Author: Edith Lovett
Planning Unit: Pulaski County CES
Major Program: Food Preparation and Preservation
Plan of Work: Food Safety for Commercial Growers (FSMA)
Outcome: Intermediate Outcome
The problem: Many clients do not realize the money they can save through shopping at the Farmers Market and preserving their own food for the coming months.
The educational program response: For many of these clients, getting acquainted with Food Preservations items was an educational experience. Food Preservation Publications from the University of Kentucky were also a new adventure.
The participants/target audience: Of the fifty some clients that participated in the Food Preservations Classes, many had not ever canned, frozen or dehydrated an fresh produce.
Other partners (if applicable) Farmers selling their fresh produce at Farmers Markets.

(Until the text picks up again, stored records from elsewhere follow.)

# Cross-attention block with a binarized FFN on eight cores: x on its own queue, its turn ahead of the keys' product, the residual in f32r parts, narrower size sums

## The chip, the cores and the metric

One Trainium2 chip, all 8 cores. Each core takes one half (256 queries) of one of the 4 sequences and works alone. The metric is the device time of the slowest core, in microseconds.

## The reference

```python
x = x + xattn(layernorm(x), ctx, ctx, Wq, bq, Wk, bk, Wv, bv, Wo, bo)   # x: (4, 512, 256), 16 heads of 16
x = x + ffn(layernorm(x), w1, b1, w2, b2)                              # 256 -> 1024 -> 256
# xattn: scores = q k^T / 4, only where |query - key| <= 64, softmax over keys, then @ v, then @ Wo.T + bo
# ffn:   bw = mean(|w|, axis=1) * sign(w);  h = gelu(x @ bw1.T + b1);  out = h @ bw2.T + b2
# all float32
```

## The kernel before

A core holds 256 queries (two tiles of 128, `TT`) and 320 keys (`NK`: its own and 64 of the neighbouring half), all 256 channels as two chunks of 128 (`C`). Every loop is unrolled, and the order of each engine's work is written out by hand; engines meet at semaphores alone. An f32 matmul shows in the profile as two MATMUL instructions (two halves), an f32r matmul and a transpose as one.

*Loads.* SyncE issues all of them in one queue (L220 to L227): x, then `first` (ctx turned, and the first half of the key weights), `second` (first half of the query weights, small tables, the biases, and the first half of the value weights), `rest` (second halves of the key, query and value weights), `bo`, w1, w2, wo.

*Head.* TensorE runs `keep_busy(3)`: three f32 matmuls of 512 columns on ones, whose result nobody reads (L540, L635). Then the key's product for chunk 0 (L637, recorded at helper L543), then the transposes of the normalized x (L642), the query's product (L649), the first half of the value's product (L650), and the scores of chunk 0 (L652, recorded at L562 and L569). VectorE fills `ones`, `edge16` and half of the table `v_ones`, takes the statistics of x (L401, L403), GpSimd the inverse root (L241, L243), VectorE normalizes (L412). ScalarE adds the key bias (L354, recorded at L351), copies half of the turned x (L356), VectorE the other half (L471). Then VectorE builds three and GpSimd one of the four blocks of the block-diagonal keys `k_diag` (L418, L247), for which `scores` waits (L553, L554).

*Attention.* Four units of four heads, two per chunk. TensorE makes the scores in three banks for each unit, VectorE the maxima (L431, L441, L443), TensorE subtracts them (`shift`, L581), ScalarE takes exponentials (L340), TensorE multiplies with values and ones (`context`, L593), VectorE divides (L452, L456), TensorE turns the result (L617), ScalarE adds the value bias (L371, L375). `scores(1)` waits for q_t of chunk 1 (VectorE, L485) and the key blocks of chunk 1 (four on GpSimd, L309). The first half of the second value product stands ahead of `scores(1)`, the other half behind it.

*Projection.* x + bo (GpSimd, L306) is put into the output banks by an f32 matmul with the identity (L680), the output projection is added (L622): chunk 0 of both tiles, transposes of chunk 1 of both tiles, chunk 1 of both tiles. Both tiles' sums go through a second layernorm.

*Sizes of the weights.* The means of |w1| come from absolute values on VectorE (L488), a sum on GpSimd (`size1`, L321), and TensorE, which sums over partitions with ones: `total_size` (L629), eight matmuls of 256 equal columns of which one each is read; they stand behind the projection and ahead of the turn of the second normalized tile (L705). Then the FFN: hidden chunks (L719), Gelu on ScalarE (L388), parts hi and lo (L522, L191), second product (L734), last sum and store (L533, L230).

Program impact or participant response.
Family and Consumer Sciences Extension helps families gain access to food and to stretch food dollars through shopping at the Farmers Market, growing their own produce, and preserving the fresh food. Through Food Preservation clients are taught how to select produce to can, food safety in canning, and the health benefits by purchasing local and fresh produce. These same clients receive help in understanding how to receive the special food vouchers to use at the Farmers Market to help with their food budget. More than $10,000 was given out in Food Vouchers to these needed families. Family and Consumer Sciences agents are pivotal in training consumers and producers to maximize local access to farm-to-table food products. The FCS Agent helps the clients in selecting the best produce to eat now to feed their family and how to purchase special items for canning. Most of the clients do not know that the Farmer has over ripped produce and badly shaped items they will sell at a reduced price that is not on the tables at the market. Only one Farmers Market in Pulaski County is available to accept Food Vouchers, but several farmers offer produce weekly at farmers markets in the county. Free sampling of fresh produce with recipes, canning demonstration and publications, are given to the clients weekly and on Saturday to shoppers. Individual help is also offered to those that need one on one help when they feel like they need more help in canning or making a new dish by coming by the Extension Office. Persons that are canning for the first time are invited to check out canners, dehydrators, or freezing supplies at the Pulaski Extension Office before they invest in purchasing these items.. One lady reported she had canned more than 900 quarts of green beans. She and her husband grew the beans, canned them, and sold the canned green beans at the Farmers Market to make extra money for the family.